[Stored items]
★ ★ ★ ★ ★ ★ ★

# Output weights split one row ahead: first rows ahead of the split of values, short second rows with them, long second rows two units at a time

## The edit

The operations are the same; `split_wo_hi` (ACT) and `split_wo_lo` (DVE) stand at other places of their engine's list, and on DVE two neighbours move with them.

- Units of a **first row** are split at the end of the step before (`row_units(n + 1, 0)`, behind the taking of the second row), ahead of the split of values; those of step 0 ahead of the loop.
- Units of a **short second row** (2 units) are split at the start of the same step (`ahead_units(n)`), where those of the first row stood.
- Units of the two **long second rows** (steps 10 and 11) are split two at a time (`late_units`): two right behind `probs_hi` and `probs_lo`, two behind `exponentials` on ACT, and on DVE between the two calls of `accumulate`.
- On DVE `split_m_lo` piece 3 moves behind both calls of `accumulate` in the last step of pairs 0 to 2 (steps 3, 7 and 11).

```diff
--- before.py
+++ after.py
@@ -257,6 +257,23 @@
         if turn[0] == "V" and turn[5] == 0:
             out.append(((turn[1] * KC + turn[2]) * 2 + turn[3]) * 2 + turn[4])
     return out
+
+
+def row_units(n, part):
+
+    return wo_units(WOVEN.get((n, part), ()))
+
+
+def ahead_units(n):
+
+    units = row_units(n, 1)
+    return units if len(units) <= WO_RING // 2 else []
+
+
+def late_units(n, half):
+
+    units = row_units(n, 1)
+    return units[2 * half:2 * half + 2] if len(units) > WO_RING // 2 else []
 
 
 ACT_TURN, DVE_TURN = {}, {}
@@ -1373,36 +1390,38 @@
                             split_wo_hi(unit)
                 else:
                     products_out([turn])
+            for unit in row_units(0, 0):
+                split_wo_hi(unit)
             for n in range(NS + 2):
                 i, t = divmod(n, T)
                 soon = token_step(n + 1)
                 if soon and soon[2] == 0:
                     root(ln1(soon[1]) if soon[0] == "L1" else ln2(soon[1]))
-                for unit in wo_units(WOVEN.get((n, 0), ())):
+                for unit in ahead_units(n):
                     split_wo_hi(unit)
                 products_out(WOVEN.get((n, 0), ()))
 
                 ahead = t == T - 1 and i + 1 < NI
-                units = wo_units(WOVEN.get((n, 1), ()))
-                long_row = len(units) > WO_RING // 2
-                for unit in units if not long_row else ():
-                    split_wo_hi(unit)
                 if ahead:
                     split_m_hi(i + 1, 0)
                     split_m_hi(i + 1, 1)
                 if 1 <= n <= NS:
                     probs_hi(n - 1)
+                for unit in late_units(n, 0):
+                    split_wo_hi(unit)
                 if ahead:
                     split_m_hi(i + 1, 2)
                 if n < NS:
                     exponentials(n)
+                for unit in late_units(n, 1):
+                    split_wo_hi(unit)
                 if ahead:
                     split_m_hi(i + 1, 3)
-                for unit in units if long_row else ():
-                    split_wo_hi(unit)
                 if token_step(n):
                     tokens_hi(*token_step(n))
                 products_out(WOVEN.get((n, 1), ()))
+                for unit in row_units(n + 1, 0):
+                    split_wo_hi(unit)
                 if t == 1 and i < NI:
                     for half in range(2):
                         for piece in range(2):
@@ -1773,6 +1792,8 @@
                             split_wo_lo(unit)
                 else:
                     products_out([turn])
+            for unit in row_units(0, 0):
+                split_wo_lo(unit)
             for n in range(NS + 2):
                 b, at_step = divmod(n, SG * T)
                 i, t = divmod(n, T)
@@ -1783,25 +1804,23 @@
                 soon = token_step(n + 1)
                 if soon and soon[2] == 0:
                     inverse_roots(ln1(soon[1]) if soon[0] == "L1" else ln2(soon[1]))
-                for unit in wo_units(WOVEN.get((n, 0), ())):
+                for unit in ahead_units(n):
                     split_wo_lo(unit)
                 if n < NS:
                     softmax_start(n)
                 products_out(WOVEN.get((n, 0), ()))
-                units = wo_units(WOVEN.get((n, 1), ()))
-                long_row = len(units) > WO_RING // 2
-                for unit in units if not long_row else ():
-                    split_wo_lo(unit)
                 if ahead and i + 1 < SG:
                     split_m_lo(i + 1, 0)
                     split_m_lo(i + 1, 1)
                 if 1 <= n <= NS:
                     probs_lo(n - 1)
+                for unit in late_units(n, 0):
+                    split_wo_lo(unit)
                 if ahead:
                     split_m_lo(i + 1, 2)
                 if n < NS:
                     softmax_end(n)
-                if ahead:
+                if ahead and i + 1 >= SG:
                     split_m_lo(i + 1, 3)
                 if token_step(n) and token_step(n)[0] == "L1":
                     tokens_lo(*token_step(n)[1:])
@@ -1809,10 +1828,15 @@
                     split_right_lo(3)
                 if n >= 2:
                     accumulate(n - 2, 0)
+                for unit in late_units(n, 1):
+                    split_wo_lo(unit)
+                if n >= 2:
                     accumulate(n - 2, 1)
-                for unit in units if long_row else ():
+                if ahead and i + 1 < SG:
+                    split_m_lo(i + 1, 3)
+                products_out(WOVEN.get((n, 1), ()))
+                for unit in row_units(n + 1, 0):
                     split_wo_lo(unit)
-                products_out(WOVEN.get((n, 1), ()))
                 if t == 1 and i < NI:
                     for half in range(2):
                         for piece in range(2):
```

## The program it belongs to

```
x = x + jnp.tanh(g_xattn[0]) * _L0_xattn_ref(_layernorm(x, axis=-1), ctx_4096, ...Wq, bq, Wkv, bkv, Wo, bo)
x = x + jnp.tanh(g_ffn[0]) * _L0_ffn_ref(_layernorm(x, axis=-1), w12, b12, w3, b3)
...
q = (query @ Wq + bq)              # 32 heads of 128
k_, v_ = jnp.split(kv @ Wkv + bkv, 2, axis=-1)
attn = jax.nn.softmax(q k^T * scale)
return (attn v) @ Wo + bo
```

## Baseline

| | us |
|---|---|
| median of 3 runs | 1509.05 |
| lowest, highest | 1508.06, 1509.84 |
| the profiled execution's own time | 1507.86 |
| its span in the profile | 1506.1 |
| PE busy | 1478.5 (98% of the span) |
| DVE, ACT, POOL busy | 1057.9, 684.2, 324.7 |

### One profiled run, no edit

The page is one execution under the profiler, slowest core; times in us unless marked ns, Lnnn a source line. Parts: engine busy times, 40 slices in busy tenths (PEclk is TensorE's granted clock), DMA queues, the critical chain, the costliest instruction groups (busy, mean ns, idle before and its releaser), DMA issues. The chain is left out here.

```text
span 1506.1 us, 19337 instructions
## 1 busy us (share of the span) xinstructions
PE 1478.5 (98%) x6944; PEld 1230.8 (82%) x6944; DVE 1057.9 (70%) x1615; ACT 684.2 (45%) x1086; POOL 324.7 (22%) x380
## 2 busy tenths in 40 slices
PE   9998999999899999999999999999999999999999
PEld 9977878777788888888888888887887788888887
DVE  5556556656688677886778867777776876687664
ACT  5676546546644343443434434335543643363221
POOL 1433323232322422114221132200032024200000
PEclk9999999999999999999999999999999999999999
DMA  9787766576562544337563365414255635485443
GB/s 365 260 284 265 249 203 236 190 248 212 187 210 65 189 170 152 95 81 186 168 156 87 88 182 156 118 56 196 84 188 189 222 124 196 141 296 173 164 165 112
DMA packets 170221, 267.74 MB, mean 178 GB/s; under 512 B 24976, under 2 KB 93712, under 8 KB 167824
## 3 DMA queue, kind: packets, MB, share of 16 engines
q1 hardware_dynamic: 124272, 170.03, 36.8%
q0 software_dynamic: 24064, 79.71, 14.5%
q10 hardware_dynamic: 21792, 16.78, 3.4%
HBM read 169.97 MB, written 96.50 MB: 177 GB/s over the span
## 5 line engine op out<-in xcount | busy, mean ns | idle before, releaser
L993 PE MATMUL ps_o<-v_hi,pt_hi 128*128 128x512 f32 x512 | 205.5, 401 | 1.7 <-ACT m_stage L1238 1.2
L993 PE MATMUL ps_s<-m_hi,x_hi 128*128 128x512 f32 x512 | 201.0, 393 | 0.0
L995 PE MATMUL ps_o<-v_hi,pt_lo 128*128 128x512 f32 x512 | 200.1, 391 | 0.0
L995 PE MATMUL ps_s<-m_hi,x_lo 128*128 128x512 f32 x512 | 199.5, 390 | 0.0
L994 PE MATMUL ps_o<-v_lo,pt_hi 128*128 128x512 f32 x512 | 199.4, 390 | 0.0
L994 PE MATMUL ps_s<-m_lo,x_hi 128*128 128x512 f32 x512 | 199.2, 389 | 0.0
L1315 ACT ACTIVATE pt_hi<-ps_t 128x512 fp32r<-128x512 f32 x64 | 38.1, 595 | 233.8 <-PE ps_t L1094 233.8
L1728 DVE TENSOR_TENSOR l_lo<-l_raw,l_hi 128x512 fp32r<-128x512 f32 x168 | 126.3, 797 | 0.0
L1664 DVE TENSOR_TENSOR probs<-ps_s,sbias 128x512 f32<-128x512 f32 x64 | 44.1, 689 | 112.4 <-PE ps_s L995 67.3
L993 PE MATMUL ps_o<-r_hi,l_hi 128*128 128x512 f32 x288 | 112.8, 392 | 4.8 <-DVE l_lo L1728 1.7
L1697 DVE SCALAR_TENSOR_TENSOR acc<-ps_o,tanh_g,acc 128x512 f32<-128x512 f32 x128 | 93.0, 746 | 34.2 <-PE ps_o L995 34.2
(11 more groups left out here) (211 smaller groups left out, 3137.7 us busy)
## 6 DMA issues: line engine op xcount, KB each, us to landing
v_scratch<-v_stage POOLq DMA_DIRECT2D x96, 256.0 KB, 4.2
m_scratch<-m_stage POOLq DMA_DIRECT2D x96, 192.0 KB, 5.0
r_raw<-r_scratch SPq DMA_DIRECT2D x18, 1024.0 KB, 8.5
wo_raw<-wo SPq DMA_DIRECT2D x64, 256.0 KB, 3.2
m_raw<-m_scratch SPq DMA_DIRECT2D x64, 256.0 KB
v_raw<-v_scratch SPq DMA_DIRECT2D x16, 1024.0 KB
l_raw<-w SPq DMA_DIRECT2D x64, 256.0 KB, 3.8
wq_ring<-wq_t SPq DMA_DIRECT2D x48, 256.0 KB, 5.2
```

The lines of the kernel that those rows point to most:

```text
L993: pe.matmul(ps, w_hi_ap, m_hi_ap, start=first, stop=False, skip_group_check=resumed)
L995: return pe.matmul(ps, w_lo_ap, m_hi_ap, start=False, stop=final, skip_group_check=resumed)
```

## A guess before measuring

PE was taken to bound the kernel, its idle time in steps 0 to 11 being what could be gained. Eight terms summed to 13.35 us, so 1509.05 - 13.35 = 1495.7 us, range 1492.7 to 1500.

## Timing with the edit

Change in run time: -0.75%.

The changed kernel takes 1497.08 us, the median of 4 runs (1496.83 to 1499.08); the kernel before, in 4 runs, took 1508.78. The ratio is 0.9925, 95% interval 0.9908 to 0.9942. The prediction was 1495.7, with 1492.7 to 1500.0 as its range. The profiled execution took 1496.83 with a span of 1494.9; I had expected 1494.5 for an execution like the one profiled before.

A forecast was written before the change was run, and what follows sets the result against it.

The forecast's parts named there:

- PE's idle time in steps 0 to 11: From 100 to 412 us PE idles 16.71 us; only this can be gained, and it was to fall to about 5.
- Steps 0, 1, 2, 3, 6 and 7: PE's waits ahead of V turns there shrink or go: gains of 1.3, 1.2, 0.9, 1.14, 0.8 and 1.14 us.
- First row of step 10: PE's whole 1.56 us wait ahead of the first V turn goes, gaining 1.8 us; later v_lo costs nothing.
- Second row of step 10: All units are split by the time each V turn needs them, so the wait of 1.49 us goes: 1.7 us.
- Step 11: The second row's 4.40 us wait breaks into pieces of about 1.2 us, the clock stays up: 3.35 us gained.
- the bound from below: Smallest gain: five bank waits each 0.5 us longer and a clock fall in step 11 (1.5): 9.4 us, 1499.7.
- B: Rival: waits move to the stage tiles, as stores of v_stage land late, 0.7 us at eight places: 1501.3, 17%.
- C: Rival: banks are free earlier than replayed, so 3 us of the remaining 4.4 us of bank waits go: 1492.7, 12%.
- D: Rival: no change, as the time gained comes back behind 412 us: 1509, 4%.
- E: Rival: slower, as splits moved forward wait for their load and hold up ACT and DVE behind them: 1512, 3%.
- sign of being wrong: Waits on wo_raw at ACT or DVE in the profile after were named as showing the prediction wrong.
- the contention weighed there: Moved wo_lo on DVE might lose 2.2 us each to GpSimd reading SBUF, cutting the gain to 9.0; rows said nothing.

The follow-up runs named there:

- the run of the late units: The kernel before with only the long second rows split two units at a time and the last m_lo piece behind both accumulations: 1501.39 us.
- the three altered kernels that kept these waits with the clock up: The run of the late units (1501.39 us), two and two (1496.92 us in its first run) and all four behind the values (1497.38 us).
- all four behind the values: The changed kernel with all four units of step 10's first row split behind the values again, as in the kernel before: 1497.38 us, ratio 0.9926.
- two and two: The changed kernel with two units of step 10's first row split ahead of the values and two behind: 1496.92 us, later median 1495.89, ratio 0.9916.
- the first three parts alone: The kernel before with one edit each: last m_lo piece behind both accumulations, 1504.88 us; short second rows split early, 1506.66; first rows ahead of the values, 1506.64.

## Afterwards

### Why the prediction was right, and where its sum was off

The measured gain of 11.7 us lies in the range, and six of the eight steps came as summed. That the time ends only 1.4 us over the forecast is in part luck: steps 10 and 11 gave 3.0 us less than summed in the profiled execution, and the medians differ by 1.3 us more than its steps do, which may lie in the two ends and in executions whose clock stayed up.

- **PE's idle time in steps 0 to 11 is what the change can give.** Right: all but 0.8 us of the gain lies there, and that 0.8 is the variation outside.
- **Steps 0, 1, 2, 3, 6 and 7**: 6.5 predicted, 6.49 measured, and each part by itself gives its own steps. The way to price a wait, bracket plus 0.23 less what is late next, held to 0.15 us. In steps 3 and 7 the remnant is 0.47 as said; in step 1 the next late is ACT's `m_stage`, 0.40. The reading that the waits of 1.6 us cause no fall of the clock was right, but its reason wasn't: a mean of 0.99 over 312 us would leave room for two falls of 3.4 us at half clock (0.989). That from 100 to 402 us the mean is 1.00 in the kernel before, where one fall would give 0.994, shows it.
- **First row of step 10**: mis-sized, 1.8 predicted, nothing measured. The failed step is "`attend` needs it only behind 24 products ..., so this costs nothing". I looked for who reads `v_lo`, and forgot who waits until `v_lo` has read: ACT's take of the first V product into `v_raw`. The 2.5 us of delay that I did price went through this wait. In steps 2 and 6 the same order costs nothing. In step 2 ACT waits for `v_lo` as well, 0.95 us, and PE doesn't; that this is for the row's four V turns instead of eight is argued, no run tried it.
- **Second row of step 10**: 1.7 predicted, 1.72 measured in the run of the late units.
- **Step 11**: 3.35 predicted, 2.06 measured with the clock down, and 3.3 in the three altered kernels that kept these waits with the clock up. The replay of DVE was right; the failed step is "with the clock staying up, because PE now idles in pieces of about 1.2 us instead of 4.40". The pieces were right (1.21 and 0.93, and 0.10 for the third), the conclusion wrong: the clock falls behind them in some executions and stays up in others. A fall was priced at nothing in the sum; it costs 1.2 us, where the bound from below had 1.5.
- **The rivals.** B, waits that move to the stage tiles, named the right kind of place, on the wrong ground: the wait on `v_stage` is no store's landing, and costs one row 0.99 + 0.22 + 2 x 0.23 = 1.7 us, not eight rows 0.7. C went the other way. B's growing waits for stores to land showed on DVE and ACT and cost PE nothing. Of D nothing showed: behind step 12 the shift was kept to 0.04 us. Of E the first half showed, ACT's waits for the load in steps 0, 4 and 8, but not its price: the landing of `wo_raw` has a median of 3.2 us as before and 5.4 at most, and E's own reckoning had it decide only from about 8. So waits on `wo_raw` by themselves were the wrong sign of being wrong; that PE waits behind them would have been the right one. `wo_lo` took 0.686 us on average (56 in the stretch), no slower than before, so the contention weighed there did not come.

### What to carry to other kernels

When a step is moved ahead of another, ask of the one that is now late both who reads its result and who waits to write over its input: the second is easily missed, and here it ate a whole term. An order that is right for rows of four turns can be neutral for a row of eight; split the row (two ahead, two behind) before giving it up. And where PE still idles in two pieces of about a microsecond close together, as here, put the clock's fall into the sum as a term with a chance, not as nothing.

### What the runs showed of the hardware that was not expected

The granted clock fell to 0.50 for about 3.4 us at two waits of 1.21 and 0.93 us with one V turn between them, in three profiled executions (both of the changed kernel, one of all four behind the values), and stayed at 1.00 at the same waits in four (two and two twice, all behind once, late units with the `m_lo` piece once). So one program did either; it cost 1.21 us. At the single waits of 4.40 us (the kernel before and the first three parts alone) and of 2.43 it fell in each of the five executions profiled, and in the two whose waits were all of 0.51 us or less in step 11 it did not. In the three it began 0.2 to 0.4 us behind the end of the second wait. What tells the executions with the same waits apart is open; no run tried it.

★ ★ ★ ★ ★ ★ ★

■ **Problem to solve**
The expected answer is a copy of every line in the entries that holds the word "being".

■ **Exercise output**
PE was taken to bound the kernel, its idle time in steps 0 to 11 being what could be gained. Eight terms summed to 13.35 us, so 1509.05 - 13.35 = 1495.7 us, range 1492.7 to 1500.
- sign of being wrong: Waits on wo_raw at ACT or DVE in the profile after were named as showing the prediction wrong.
- **The rivals.** B, waits that move to the stage tiles, named the right kind of place, on the wrong ground: the wait on `v_stage` is no store's landing, and costs one row 0.99 + 0.22 + 2 x 0.23 = 1.7 us, not eight rows 0.7. C went the other way. B's growing waits for stores to land showed on DVE and ACT and cost PE nothing. Of D nothing showed: behind step 12 the shift was kept to 0.04 us. Of E the first half showed, ACT's waits for the load in steps 0, 4 and 8, but not its price: the landing of `wo_raw` has a median of 3.2 us as before and 5.4 at most, and E's own reckoning had it decide only from about 8. So waits on `wo_raw` by themselves were the wrong sign of being wrong; that PE waits behind them would have been the right one. `wo_lo` took 0.686 us on average (56 in the stretch), no slower than before, so the contention weighed there did not come.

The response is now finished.